*** Dataset excerpts Section Begins ***

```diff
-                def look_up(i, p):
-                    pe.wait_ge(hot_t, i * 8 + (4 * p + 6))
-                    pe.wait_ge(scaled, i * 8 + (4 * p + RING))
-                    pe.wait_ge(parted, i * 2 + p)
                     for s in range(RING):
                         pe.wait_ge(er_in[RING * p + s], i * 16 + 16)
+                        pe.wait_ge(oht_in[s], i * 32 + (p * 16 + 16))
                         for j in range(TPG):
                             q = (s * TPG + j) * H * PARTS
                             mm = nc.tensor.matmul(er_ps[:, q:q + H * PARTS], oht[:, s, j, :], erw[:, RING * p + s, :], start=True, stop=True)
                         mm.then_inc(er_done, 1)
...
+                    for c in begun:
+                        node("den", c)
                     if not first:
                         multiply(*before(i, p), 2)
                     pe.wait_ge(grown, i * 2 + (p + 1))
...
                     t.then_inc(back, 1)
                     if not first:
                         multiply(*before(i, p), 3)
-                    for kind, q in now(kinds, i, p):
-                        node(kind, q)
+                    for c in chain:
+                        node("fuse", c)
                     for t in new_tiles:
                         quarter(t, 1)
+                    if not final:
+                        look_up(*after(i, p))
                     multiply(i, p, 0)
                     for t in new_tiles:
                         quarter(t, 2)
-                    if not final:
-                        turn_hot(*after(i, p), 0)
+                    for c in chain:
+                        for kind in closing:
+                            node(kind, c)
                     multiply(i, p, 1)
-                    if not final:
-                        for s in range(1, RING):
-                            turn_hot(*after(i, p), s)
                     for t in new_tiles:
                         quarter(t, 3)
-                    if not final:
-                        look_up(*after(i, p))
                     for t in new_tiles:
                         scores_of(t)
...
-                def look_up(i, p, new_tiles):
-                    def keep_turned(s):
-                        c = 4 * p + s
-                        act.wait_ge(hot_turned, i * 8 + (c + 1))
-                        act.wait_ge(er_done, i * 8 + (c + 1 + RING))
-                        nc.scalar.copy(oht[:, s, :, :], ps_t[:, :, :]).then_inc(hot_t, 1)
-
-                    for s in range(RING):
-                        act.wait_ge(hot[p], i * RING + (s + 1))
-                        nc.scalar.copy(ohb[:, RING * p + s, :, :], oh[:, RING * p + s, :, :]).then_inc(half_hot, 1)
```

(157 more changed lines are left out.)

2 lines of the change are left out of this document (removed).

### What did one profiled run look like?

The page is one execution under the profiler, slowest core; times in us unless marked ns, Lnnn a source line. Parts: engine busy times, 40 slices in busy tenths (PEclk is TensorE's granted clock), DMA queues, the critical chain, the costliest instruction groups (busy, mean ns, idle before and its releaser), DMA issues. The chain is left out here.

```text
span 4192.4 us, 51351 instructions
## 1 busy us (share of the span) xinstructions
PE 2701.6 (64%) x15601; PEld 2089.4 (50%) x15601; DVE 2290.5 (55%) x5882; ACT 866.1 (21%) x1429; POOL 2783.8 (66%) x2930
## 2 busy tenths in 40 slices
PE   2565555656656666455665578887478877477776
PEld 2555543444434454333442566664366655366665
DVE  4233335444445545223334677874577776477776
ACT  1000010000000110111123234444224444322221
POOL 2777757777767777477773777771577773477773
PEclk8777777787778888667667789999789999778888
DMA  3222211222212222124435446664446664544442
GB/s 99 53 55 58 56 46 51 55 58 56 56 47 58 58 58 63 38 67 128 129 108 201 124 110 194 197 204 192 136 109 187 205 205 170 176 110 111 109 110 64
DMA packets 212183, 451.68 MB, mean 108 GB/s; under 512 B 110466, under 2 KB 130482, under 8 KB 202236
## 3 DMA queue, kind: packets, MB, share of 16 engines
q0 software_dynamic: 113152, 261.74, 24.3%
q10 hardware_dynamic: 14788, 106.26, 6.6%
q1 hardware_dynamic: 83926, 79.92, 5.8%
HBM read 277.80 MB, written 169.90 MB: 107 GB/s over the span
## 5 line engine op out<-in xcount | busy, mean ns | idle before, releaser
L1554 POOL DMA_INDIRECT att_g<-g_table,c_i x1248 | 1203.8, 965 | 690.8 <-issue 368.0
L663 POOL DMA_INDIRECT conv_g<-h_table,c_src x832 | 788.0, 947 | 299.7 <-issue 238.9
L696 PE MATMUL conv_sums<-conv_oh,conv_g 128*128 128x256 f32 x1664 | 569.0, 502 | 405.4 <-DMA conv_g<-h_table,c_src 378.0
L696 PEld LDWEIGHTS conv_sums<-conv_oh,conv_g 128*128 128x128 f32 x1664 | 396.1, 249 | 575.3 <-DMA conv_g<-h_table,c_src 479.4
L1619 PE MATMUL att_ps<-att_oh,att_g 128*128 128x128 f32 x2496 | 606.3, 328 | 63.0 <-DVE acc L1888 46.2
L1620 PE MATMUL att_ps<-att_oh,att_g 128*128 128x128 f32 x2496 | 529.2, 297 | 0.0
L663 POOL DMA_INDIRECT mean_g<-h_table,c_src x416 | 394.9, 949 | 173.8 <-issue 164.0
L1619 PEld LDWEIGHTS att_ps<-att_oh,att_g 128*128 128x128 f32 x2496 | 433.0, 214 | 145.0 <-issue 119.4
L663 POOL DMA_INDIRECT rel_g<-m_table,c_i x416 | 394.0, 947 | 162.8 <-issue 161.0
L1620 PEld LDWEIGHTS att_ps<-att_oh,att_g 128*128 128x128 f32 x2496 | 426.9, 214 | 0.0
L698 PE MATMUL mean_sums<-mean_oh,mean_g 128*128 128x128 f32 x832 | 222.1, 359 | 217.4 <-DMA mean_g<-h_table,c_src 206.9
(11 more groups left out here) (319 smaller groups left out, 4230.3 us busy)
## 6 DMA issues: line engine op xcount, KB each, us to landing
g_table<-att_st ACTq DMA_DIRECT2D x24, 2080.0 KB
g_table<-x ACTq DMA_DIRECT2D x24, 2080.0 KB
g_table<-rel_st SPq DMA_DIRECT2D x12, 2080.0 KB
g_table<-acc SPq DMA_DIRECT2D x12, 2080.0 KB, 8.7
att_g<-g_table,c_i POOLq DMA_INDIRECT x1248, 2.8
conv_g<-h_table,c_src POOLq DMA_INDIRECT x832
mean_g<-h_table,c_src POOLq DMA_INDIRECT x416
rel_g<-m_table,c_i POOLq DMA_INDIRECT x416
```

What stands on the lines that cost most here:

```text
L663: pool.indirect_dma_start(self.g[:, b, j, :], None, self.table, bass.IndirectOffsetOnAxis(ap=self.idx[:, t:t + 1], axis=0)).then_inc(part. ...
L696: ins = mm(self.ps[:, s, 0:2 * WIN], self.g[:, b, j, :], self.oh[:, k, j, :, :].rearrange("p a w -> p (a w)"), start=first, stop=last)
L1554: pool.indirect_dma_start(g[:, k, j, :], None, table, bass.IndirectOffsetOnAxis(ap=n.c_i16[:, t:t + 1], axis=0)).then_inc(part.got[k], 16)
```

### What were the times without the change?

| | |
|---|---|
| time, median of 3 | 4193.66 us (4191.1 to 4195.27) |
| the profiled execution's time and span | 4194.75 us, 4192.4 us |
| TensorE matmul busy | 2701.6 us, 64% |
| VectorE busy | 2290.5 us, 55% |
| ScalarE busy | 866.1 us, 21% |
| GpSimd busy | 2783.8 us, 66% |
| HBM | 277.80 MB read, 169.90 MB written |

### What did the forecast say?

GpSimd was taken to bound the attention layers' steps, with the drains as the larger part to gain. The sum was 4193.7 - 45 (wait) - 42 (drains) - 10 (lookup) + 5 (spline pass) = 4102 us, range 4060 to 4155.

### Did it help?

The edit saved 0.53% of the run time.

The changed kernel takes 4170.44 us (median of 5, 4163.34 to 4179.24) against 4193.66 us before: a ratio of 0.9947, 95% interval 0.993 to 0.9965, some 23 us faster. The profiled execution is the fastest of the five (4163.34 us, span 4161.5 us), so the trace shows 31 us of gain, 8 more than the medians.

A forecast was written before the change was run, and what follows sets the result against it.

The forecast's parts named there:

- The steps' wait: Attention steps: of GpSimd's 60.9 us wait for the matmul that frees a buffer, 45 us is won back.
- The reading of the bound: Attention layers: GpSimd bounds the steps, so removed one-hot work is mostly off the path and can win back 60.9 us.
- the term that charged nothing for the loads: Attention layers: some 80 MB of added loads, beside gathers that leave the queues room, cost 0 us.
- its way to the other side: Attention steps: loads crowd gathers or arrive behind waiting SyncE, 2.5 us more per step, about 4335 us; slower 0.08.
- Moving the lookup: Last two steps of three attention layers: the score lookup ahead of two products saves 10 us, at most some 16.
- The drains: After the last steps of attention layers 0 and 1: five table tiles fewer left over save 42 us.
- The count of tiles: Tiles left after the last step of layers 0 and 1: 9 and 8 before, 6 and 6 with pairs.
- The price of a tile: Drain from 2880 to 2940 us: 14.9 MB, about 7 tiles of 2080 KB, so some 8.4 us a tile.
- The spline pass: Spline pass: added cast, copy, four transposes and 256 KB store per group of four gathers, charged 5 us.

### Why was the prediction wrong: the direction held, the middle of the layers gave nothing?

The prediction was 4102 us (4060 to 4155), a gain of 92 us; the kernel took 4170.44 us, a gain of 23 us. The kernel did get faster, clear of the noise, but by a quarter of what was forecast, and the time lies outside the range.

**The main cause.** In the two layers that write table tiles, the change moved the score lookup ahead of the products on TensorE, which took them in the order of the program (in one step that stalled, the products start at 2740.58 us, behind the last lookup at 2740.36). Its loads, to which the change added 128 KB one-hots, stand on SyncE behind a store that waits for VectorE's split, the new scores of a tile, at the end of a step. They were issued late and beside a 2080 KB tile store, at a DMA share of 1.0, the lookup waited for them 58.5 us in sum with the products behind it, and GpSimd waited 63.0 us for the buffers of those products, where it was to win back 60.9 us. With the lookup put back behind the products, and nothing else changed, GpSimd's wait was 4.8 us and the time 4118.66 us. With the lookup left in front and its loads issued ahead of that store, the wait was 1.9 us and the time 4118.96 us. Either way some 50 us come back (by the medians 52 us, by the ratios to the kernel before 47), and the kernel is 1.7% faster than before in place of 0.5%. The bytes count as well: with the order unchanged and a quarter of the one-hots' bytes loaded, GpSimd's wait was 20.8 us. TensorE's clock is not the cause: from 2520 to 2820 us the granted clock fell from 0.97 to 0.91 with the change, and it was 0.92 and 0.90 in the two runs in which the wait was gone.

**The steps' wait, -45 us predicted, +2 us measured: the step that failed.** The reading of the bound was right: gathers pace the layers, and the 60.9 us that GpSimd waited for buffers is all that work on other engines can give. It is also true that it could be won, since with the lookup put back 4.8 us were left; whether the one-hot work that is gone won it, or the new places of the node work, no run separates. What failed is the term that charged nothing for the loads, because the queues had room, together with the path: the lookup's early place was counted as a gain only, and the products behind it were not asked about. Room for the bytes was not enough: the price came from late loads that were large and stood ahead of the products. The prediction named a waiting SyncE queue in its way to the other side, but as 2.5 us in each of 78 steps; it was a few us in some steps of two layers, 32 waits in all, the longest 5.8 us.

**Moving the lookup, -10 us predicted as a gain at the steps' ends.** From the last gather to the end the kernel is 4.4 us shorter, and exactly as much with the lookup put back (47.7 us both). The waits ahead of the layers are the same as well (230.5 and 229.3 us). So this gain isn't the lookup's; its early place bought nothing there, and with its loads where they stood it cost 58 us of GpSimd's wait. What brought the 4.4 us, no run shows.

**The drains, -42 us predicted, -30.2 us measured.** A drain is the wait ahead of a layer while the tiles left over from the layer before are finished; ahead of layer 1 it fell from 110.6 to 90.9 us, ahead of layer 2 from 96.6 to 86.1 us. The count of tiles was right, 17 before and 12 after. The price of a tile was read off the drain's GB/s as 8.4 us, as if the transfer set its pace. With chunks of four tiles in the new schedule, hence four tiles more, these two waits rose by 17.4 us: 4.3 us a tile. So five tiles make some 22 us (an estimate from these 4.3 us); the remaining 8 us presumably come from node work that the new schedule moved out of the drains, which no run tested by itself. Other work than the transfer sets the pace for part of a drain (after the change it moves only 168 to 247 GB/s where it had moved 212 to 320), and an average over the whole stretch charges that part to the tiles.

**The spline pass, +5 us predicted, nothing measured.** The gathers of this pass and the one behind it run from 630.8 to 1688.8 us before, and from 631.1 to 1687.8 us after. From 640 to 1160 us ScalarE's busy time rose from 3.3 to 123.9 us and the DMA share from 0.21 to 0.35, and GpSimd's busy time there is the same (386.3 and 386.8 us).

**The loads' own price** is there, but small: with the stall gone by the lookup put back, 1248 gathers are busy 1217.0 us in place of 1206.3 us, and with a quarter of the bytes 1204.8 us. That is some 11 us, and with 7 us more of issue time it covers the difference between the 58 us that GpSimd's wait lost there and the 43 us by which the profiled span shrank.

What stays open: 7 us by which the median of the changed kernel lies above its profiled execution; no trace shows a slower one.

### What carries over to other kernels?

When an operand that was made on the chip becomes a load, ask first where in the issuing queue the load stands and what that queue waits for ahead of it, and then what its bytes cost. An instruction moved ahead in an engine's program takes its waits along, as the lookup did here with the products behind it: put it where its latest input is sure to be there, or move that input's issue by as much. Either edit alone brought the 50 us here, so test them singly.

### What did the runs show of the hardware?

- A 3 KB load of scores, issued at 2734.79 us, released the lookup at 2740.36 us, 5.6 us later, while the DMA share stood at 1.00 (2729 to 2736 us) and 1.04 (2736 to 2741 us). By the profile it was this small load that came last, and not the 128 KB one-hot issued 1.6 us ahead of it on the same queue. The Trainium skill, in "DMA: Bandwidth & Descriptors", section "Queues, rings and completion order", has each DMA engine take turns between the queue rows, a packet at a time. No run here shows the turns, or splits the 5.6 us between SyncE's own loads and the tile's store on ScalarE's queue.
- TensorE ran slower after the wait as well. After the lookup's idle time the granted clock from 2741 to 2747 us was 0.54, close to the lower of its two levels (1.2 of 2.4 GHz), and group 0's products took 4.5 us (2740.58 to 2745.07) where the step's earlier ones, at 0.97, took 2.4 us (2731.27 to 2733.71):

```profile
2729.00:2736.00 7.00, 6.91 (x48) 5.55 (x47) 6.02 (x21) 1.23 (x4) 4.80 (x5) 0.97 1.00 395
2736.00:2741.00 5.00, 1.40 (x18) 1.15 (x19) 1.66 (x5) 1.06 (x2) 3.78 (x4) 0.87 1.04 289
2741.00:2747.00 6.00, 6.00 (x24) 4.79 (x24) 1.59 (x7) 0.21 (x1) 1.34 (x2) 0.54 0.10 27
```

*** Dataset excerpts Section Ends ***

Exercise requirements - In the entries above, the lines from the one bearing "866.1 us, 21% |" up to and including the one bearing "The edit saved 0.53% of the run time." should be transcribed exactly; no other line is wanted.

Solution to the problem -
| ScalarE busy | 866.1 us, 21% |
| GpSimd busy | 2783.8 us, 66% |
| HBM | 277.80 MB read, 169.90 MB written |

### What did the forecast say?

GpSimd was taken to bound the attention layers' steps, with the drains as the larger part to gain. The sum was 4193.7 - 45 (wait) - 42 (drains) - 10 (lookup) + 5 (spline pass) = 4102 us, range 4060 to 4155.

### Did it help?

The edit saved 0.53% of the run time.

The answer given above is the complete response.